My G.P. doesn't believe in loading doses either. Despite the symptoms and positive tests for P.A., I was given one jab and told to come back in three months. After not feeling any better and begging for the loading doses time after time, I gave up asking and started injecting myself, which was the only way that I was going to get the treatment that I needed.

Why, oh why, won't G.P's follow the guidelines - it would save a lot of grief and suffering, and save the NHS a fortune in the long run! But there again, foresight never was an NHS strong point.

Words fail me - how is a nurse allowed to override the neurologist's important and vital advice on neurological treatment !

BNF guidelines for neurological symptoms are that injections should be given every other day until no further improvement......

Well done though for persisting auntiesally - I really hope you see improvement soon. You may have seen the Dutch research in the pinned posts here, which shows how important it is to have adequate treatment.

I took matters into my own hands - after three months of SI every other day, I am just beginning to see improvements in all symptoms. I try to avoid any stress though as I know it really sets me back.....

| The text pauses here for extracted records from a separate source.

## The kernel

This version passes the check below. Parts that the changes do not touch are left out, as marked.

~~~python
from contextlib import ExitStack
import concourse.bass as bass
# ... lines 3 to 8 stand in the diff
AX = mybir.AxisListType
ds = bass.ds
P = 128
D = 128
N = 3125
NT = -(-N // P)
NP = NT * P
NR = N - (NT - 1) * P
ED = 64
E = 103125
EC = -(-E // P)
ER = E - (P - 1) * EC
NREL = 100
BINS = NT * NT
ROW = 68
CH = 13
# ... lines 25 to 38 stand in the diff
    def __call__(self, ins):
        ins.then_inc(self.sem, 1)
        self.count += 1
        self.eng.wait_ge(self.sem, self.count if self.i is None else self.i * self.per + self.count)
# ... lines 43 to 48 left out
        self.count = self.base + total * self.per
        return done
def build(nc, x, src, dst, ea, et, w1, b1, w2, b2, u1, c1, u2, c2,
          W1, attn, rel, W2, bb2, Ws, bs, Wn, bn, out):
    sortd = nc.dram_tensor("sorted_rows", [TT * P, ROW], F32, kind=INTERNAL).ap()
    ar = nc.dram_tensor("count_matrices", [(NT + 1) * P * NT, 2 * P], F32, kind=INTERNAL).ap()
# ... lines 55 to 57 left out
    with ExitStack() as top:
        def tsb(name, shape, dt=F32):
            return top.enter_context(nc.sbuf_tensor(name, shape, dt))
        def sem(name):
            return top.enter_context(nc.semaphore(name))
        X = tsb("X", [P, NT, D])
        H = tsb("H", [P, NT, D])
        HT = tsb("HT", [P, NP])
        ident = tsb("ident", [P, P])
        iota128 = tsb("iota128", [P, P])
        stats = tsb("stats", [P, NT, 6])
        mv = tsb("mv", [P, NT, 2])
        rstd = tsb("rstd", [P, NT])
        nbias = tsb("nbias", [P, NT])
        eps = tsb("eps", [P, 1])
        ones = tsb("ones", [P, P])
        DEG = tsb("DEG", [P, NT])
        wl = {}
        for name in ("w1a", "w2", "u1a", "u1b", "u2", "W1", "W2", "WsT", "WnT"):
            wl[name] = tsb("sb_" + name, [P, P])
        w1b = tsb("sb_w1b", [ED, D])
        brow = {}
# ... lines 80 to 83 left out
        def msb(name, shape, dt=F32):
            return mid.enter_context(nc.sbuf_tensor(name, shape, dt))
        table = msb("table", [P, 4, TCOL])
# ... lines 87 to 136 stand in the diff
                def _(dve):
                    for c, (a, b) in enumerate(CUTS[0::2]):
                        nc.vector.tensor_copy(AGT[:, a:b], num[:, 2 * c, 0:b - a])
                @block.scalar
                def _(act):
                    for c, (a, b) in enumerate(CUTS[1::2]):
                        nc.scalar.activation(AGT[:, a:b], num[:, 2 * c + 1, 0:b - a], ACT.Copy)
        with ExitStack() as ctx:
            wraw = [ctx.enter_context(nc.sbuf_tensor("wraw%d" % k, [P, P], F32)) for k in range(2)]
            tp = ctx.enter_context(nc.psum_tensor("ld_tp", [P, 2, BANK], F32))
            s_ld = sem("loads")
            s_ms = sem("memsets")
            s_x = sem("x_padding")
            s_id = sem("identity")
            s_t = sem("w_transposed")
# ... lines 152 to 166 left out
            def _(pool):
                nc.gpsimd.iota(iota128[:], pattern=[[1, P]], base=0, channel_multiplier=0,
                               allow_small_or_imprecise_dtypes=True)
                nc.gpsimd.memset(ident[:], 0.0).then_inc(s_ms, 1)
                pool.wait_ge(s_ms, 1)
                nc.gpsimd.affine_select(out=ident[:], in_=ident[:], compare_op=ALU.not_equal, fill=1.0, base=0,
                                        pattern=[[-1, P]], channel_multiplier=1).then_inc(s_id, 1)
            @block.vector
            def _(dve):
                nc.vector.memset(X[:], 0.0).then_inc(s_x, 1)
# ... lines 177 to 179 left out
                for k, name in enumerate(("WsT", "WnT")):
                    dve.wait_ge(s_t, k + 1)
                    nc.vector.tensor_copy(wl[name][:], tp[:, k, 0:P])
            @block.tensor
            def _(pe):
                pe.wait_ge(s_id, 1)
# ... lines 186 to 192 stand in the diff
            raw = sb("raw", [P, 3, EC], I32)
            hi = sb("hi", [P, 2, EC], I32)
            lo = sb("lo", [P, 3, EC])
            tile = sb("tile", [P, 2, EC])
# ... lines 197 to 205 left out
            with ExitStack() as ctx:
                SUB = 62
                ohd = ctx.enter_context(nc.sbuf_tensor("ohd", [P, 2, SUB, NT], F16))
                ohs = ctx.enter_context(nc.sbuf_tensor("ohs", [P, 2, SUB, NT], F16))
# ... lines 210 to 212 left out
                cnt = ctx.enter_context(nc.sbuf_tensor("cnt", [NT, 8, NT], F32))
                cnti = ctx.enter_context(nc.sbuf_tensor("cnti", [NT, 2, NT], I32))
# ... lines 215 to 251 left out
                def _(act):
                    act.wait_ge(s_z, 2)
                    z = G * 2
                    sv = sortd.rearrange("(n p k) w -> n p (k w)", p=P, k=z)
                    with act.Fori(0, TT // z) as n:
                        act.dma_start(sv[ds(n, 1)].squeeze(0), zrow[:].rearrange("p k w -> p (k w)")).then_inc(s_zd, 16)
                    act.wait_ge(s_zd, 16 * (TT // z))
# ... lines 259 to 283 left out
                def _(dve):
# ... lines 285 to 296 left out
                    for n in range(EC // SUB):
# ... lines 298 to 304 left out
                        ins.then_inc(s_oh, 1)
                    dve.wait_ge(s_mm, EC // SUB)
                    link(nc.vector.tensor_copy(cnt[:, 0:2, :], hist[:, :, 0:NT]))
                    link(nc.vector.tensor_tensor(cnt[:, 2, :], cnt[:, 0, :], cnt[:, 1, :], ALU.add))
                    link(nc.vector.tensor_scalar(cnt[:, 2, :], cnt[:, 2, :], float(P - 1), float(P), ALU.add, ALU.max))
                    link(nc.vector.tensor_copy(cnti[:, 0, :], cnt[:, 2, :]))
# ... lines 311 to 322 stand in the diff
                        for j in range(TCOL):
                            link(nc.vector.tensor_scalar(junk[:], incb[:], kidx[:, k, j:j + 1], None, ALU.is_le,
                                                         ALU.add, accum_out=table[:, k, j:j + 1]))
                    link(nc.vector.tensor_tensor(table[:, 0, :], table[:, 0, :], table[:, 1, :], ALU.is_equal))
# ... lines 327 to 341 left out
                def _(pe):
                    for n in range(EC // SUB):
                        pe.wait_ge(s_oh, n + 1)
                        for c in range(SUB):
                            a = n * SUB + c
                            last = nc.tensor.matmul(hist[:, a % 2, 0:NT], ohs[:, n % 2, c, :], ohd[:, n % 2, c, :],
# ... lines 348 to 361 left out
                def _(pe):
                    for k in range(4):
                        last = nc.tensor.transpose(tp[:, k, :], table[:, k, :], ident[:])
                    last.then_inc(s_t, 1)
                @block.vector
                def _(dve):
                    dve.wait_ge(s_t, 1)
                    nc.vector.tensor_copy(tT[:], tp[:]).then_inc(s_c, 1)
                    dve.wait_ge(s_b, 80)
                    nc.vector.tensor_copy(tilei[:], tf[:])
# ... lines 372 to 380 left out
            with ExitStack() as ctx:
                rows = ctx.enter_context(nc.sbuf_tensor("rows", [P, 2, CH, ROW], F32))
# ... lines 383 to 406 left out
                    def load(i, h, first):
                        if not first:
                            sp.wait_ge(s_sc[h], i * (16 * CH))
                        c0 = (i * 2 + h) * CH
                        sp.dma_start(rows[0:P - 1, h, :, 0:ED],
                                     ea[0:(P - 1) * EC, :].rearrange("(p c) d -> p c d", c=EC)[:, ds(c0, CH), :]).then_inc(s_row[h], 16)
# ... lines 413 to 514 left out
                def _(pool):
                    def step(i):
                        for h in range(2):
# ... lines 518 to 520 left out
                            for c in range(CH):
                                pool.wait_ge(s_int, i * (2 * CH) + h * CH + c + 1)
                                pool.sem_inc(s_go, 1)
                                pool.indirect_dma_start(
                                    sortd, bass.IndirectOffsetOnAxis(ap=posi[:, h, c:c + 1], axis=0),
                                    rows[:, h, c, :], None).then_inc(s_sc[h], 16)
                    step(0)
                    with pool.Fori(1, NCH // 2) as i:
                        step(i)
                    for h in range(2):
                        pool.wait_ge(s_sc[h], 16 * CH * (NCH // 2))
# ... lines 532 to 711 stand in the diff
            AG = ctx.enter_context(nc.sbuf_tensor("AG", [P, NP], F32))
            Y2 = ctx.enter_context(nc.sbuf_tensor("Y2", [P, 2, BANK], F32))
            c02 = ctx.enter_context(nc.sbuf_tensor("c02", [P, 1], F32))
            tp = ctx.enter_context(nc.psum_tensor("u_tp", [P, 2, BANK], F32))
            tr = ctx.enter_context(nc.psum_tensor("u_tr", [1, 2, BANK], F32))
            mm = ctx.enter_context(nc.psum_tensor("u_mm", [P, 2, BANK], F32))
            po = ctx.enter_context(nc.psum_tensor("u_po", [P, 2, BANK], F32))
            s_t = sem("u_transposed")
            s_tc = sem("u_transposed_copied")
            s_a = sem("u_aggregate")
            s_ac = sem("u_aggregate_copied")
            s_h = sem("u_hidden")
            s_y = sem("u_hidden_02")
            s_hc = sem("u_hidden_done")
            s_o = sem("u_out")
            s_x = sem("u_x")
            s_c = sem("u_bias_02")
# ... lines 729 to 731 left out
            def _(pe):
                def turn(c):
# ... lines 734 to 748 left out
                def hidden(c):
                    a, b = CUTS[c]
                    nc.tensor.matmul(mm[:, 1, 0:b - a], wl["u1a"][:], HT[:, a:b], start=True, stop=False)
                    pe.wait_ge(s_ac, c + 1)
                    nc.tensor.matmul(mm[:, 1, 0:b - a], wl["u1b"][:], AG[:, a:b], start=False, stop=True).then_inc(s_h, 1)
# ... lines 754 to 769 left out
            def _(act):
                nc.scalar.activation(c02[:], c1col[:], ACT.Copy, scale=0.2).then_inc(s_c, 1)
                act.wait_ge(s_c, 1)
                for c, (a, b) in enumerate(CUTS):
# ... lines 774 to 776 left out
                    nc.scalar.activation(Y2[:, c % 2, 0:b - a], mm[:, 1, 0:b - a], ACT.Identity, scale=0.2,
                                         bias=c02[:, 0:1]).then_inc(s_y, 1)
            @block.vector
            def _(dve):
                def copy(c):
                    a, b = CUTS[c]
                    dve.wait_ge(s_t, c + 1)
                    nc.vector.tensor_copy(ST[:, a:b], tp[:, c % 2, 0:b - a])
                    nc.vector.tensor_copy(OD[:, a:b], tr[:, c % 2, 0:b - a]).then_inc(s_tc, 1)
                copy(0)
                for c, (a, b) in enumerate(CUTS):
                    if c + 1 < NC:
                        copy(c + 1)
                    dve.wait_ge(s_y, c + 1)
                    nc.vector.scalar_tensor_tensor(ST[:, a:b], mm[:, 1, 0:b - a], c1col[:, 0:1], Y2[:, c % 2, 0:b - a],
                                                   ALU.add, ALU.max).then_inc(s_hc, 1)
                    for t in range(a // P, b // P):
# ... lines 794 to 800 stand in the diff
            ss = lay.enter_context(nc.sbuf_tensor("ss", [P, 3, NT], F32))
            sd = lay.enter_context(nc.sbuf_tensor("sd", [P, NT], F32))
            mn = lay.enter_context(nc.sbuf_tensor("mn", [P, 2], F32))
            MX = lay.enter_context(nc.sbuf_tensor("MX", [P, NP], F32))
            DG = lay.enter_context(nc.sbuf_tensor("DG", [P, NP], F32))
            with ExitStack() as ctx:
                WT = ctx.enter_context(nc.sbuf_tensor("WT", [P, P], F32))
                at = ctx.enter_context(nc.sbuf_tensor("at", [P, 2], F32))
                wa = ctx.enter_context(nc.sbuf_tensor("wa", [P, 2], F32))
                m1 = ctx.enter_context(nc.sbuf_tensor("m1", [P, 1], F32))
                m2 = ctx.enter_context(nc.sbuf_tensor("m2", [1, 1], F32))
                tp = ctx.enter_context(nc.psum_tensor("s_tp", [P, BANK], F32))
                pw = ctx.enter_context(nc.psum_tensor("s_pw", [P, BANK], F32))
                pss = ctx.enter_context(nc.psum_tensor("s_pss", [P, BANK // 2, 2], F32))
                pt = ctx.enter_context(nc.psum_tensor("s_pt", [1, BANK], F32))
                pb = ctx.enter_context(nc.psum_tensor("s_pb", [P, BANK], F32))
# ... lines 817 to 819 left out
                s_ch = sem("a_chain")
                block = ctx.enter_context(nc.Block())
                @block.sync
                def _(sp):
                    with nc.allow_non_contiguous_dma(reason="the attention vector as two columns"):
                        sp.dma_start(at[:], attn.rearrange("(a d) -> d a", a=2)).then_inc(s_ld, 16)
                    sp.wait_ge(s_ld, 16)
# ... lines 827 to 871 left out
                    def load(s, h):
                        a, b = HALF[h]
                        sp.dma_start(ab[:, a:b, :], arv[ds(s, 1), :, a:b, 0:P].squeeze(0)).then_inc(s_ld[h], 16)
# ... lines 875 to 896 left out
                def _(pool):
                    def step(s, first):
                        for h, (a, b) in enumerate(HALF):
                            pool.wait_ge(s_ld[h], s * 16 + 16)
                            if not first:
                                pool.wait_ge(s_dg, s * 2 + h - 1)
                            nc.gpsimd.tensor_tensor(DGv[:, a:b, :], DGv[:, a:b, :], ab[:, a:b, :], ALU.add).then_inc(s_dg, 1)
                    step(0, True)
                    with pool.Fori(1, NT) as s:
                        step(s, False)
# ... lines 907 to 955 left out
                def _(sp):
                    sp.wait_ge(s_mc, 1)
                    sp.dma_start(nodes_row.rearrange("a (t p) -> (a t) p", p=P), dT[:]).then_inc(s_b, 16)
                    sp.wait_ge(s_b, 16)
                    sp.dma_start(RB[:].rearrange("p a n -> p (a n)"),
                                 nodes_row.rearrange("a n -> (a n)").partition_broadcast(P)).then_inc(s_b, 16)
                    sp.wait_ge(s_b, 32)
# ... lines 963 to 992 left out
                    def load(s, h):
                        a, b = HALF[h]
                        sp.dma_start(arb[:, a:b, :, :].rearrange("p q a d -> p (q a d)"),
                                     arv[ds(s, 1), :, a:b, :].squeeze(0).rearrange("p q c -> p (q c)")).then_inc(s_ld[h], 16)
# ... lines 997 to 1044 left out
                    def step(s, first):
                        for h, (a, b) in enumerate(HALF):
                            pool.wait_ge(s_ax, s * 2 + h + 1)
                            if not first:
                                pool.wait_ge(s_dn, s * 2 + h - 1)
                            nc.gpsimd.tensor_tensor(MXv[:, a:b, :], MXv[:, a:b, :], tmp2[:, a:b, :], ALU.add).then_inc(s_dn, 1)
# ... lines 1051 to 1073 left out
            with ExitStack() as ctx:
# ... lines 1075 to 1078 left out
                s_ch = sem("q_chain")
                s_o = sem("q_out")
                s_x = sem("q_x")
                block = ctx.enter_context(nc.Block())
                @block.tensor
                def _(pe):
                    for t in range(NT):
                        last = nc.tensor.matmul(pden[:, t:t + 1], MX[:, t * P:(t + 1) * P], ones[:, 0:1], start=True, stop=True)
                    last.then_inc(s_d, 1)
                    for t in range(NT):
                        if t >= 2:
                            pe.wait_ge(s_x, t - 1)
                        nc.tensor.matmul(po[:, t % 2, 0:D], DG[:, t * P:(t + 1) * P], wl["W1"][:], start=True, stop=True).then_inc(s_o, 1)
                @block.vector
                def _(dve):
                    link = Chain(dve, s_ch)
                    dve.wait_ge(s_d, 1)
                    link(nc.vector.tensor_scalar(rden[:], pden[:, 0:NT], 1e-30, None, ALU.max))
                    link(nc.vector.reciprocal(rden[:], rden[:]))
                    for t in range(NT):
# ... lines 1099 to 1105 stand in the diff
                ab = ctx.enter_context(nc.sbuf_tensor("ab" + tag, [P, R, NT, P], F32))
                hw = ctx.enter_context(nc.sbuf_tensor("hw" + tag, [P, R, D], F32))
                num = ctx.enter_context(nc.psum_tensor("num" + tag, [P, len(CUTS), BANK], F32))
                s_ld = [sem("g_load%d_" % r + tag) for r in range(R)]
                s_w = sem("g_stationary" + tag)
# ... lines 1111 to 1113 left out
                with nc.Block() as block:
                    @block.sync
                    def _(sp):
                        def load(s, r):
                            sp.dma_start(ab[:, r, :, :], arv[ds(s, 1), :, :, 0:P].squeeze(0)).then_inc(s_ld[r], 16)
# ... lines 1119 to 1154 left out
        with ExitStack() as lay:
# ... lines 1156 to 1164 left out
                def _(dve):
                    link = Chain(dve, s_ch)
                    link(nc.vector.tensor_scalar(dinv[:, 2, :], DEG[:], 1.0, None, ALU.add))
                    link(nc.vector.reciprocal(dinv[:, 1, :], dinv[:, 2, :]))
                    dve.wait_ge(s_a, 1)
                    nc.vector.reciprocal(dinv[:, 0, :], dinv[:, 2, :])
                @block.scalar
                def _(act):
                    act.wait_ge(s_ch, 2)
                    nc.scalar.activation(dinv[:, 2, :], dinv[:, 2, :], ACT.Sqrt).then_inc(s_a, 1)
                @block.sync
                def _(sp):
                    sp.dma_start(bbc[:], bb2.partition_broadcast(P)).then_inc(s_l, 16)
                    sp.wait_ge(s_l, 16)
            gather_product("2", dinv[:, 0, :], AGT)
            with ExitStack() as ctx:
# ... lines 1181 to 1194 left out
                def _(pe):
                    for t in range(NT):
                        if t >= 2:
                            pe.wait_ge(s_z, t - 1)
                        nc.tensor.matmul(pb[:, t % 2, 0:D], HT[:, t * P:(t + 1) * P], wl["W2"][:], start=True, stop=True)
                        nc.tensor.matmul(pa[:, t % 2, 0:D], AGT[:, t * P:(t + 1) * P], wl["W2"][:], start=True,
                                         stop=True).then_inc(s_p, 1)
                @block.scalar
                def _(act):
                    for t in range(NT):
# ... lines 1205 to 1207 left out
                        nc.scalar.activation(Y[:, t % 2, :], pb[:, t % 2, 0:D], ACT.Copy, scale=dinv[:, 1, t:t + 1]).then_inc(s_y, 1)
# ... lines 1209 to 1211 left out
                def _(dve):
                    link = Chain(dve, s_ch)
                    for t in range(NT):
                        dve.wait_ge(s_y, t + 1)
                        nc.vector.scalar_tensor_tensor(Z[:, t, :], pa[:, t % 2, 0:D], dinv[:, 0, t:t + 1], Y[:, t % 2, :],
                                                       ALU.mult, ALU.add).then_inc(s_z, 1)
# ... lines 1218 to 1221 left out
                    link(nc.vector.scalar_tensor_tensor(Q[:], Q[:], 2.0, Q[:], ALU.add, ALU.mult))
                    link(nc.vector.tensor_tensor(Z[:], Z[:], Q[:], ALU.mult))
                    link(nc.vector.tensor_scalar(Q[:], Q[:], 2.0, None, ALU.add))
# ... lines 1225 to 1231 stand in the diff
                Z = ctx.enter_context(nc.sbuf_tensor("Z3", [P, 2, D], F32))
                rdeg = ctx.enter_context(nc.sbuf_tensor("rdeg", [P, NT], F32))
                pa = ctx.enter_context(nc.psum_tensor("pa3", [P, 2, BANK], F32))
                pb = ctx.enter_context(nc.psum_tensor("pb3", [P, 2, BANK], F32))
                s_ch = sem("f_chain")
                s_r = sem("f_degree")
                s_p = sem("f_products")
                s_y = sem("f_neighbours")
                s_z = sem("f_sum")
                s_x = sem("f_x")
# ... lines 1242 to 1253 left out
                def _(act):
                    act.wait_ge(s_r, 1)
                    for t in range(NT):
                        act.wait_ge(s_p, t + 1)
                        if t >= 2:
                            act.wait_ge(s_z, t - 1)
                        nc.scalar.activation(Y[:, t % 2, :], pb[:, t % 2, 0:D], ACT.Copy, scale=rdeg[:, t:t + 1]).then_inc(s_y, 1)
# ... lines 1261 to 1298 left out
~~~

I was diagnosed with a B12 deficiency recently and was referred for one injection only. I went backwards and forwards to the doctors for over a week to get it changed to loading doses, (which I had to pay for, by the way). In the end I had to scream that my grandmother had died of complications of B12 deficiency in the 1940s and my mother was hospitalised with it whilst pregnant with me to get them to understand the severity of how bad I felt and they relented, eventually.

It's totally rubbish that we're treated this way. All I'd say is, don't be scared of being bolshy.